CRT basically interrogates the role of racism in society. 

It urges the masses to recognize how systemic discrimination operates and demand the society to do better. 

This theory upholds the foundations of certain ideologies in mainstream society, such as capitalism, white privilege, and white supremacy, concepts that have been integrated into institutions and systems in America.

Systemic racism, also known as structural racism or institutional racism, is basically a kind of racism that is structural, embedded in our laws, regulations, institutions, and structures of governance.

Critical race theory suggests that systemic racism is baked into every facet of life, not just limited to physical interactions. It is the long-standing inequalities that black Americans, indigenous, and other people of color face.

How Systematic Racism Affects People of Color

  • Cultures of Discrimination

According to Kimberle Crenshaw, the law has enabled how long racism and white supremacy have persevered in the U.S. 

CRT points out just how systemic racism has enabled unjust government procedures and processes that mainly disadvantage people of color.

This form of racism has long manifested itself in vital societal factors like the criminal justice system, housing insecurity, education, health care, policing, employment, racial wealth gap, politics, and many more.

Unfortunately, these systems reward some names and cultures over others.

  • Invisible Systems

Systemic racism assumes that superiority can permeate one’s thinking consciously or unconsciously.

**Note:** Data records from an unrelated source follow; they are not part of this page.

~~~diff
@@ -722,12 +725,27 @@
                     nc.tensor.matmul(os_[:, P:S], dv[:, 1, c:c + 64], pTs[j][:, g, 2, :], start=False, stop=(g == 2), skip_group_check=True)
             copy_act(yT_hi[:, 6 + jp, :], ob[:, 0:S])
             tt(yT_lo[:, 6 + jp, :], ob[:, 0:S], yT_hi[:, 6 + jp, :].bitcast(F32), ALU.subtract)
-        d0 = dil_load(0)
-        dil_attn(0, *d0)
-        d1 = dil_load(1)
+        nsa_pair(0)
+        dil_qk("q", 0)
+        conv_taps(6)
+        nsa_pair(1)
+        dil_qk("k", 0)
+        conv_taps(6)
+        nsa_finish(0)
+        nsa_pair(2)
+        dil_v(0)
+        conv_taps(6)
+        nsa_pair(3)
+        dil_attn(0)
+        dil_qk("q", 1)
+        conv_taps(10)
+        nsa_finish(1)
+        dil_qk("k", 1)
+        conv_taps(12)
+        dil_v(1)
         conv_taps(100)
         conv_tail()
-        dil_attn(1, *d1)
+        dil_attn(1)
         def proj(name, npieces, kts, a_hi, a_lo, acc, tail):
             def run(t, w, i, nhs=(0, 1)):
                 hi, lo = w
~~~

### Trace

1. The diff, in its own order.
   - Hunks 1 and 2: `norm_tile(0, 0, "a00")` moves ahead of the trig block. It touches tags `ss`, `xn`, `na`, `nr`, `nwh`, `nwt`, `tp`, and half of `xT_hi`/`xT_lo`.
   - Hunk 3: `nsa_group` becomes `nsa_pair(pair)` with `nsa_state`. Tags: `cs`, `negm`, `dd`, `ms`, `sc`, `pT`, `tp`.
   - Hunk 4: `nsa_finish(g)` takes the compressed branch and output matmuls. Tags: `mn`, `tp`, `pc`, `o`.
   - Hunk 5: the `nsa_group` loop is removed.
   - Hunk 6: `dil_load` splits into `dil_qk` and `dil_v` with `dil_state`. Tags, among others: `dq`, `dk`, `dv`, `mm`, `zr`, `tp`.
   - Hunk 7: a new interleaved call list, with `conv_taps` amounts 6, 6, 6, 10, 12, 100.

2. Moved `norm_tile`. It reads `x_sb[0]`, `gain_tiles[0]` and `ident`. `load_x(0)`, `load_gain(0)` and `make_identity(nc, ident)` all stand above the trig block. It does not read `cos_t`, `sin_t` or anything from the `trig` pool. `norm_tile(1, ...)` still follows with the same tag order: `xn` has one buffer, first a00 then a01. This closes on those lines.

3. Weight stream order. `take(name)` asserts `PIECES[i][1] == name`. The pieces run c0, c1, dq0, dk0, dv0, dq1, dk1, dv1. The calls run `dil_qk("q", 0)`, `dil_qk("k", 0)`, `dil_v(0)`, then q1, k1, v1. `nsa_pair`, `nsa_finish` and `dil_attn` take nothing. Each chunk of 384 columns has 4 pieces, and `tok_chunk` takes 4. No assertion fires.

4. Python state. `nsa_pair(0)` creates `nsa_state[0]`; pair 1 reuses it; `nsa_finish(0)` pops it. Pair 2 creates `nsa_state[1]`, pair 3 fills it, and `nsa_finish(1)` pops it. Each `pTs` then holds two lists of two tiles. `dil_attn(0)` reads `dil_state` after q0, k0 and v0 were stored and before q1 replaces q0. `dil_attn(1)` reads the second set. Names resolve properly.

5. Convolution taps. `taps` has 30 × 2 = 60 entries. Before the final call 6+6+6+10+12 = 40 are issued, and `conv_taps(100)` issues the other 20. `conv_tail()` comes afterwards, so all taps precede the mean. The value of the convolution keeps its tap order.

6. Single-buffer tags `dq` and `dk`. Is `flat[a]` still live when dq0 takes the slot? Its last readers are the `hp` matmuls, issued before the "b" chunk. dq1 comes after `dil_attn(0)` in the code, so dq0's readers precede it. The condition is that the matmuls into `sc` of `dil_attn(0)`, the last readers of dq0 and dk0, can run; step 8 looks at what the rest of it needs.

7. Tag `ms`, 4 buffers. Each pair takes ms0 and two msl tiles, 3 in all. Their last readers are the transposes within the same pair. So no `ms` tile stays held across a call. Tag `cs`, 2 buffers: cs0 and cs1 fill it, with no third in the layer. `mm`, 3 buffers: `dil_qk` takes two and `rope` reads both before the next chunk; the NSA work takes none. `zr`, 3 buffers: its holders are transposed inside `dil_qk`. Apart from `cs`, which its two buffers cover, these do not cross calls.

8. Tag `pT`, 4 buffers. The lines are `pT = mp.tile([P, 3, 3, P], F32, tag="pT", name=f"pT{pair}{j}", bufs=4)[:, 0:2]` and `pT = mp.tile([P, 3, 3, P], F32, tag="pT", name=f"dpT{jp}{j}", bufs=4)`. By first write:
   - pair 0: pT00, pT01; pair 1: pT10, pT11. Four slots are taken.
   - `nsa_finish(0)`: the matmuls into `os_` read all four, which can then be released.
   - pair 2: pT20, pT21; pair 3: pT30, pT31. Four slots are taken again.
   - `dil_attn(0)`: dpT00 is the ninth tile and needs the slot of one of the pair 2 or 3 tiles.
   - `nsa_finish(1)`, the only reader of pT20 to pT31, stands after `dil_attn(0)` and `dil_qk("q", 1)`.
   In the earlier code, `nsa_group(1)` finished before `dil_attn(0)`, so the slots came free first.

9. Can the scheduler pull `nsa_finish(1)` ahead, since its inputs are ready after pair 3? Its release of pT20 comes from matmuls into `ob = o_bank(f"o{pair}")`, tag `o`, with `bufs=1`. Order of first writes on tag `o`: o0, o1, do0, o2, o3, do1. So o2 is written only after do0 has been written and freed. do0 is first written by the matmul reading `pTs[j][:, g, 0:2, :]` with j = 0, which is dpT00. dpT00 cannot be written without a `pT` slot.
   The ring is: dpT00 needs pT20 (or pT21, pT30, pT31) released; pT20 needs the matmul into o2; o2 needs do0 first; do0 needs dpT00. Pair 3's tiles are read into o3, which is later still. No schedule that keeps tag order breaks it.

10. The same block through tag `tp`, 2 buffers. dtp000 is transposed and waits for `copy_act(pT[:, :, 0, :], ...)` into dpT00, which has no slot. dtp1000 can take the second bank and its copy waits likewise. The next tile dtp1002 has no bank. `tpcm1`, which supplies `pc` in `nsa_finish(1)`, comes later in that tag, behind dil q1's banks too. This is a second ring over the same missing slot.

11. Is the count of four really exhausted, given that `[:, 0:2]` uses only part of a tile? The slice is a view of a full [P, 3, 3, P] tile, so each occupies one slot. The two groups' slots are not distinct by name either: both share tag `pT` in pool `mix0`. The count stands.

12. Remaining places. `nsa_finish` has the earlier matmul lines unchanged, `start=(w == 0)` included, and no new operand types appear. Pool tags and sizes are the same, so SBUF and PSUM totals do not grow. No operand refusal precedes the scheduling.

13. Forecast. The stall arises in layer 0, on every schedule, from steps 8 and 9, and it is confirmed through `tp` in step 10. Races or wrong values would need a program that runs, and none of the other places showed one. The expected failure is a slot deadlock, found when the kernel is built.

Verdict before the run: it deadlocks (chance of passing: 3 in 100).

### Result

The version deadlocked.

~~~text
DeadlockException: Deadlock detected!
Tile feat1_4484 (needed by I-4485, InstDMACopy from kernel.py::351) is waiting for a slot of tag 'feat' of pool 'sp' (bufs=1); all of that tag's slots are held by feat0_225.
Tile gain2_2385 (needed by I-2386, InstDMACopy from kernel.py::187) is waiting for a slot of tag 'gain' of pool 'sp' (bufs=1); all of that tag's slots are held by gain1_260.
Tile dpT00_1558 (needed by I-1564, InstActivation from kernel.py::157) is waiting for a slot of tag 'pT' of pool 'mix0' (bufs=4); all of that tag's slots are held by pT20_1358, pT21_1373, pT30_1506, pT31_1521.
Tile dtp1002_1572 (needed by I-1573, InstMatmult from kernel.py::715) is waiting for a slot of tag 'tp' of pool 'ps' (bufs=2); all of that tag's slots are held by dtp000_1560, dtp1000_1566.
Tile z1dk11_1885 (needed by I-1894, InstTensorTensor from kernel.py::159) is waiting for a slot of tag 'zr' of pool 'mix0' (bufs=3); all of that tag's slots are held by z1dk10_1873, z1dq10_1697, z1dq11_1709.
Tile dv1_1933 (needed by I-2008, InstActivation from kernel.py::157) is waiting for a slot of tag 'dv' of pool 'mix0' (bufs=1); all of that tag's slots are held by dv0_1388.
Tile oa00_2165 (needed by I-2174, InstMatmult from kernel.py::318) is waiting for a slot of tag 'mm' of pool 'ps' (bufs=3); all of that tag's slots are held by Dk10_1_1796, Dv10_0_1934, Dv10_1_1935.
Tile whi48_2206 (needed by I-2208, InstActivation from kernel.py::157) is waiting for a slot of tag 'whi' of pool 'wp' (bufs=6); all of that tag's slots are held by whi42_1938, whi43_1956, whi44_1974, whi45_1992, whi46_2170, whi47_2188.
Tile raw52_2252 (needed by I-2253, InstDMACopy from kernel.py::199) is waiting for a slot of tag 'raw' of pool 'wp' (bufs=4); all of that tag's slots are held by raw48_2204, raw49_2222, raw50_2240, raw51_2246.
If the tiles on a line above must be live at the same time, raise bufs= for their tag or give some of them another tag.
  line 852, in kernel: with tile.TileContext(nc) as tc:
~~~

For instance, this form of racism has been around since the age of slavery in the country, to the segregation of black people thanks to the Jim Crow laws, to the undue criminalization and brutality against African Americans.

But even with anti-discriminatory laws, systemic racism lives on today.

Even though mainstream society may not see itself as racist, they still benefit from these systems that favor white people (white privilege). They can still enable racism unconsciously. 

Conclusion

Critical race theory is obviously controversial as whenever race is a topic it creates uncomfortable conversations.

But these conversations should not be political, they should be fact based.

If critical race theory forces us to have uncomfortable conversations about our (clearly racist) american history, then lets have the conversations and use them to move forward is the best interest of everyone. 

We all know that slavery was a racist institution that helped build America. When our founding fathers wrote the construct for how our country should be run, they did so when slavery was legal. And it took another 100 years after America was formed to end slavery.

It stands to reason that these laws should be looked at critically to see if they are (unintentionally) bias towards minority races or not.

How this is taught in schools should be examined. CRT was meant as a college level theory. it may be important, but teaching this in K-12 should not necessarily be “banned”, but certainly should be examined carefully.